Clinical Signs Include:

  • Weight loss despite an excellent appetite
  • Excess thirst
  • Restless and needy behavior
  • Intermittent vomiting or diarrhea
  • Urinating outside the litter box

Diagnosing the Disease

During your cat's physical exam, the thyroid glands will be palpated. In normal cats, the lobes of the thyroid gland cannot be felt with your fingers. In a hyperthyroid cat, at least one lobe is usually prominent and may be detected by your veterinarian. A full lab work panel, including a Free T4 by Equilibrium Dialysis, will determine your cat's thyroid function. Findings from the exam and lab work along with noted medical history and clinical signs will help determine a definitive diagnosis. 

Symptoms if Left Untreated

Hyperthyroidism is caused by a benign growth in the thyroid gland that is over-producing T4. Hyperthyroid cats often have a reduced quality of life through weight loss, muscle deterioration, chronic vomiting or diarrhea, heart disease and high blood pressure which can result in heart failure, sudden blindness or sudden death. Good news...all of the above can be prevented with treatment for thyroid disease!

Treatment Options

Radioactive Iodine (I 131)

The gold standard for treatment of hyperthyroidism in cats is a radioactive scan to confirm the disease location and size of the glands followed by a therapeutic dose of Iodine 131. This treatment involves an injection followed by 3-7 days of hospitalization. No anesthesia is required and the treatment is curative. Disadvantages to this option are that the owner is separated from their pet during the hospitalization period and children and pregnant women can have no contact with their cat for 1-2 weeks after therapy. Also during this time, a special flushable litter must be used. This treatment method is not appropriate for cats with kidney or heart failure. I 131 therapy is available locally by referral to the Feline Hyperthyroid Treatment Center of Charleston and is quoted at $975.
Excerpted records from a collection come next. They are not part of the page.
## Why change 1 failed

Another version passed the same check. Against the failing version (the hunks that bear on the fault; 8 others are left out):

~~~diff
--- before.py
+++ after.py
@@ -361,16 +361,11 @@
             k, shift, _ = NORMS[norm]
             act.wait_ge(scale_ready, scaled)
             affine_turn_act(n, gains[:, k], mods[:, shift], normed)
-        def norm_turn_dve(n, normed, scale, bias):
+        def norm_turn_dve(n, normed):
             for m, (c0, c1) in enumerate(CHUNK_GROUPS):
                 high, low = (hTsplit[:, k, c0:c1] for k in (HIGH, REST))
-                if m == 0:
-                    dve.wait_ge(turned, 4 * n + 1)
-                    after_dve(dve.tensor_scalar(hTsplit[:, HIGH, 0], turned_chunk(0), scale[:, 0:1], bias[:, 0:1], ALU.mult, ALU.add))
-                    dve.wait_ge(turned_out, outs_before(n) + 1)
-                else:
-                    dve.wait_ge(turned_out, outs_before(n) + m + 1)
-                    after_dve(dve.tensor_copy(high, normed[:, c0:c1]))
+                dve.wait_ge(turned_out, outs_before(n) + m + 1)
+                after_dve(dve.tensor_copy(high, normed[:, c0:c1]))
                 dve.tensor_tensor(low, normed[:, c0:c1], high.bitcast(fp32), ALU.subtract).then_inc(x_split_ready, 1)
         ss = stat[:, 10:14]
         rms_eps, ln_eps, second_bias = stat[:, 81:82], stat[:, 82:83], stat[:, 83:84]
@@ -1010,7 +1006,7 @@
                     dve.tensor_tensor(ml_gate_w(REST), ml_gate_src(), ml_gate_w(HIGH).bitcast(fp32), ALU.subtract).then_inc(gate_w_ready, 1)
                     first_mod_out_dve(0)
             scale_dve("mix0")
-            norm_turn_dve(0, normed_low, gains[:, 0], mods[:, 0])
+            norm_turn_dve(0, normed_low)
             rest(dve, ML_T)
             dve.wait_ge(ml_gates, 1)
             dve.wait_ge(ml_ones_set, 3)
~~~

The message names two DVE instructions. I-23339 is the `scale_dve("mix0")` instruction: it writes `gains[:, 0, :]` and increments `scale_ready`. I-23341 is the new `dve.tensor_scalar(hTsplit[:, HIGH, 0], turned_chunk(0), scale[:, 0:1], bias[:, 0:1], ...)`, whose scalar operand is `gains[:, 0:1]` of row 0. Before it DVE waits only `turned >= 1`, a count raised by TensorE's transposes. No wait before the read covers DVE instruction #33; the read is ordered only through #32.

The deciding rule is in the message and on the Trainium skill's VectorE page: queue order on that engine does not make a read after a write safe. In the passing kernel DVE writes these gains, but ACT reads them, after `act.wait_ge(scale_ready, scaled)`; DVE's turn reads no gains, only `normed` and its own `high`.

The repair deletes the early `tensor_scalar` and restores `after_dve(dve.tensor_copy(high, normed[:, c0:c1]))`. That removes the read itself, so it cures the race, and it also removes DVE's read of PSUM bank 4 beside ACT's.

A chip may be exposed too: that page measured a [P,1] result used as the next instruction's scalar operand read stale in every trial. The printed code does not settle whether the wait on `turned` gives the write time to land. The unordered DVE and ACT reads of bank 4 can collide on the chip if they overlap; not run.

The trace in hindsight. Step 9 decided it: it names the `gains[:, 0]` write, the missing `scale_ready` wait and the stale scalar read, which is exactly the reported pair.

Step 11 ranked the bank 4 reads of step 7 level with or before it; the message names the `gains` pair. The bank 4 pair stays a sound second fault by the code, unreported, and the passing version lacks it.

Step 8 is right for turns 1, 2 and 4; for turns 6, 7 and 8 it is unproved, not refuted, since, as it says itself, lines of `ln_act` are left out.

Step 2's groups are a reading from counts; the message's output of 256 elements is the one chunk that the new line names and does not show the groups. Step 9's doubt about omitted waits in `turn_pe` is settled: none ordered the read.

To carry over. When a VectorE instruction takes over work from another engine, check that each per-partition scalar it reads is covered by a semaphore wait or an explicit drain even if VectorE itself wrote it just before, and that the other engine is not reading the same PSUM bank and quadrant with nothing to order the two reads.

Medicating with Methimazole

The most common treatment for hyperthyroidism is a medication called methimazole which blocks the production of T3 and T4. After the treatment has been given for 2-4 weeks, the thyroid levels must be checked and regularly monitored to insure the correct dose is being administered. This option is often popular because the medication is relatively inexpensive and no hospitalization is required. Disadvantages to this method of treatment include the inconvenience and difficulty of medicating every 12 hours. While side effects are uncommon, those that do occur will typically become present within the first three months of treatment. Medicating with methimazole can sometimes unmask or worsen kidney disease. 

Prescription Diet y/d

For the occasional cat who is not a good candidate for routine medication and Radioactive Iodine is financially out of reach, there is a commercial diet available through your veterinarian. Hill's Prescription Diet y/d is reduced in iodine with the idea that excessive thyroid hormone levels can not be produced if there is not enough iodine in the diet to support their production. It is claimed that this diet can normalize a cat's thyroid in 8-12 weeks but must be fed exclusively, meaning no treats, access to other pets' food, or time allowed outside. Once a cat is transitioned to this diet, it is recommended that thyroid levels, kidney parameters, and urine concentration is checked at 4-8 weeks then monitored every 6 months thereafter.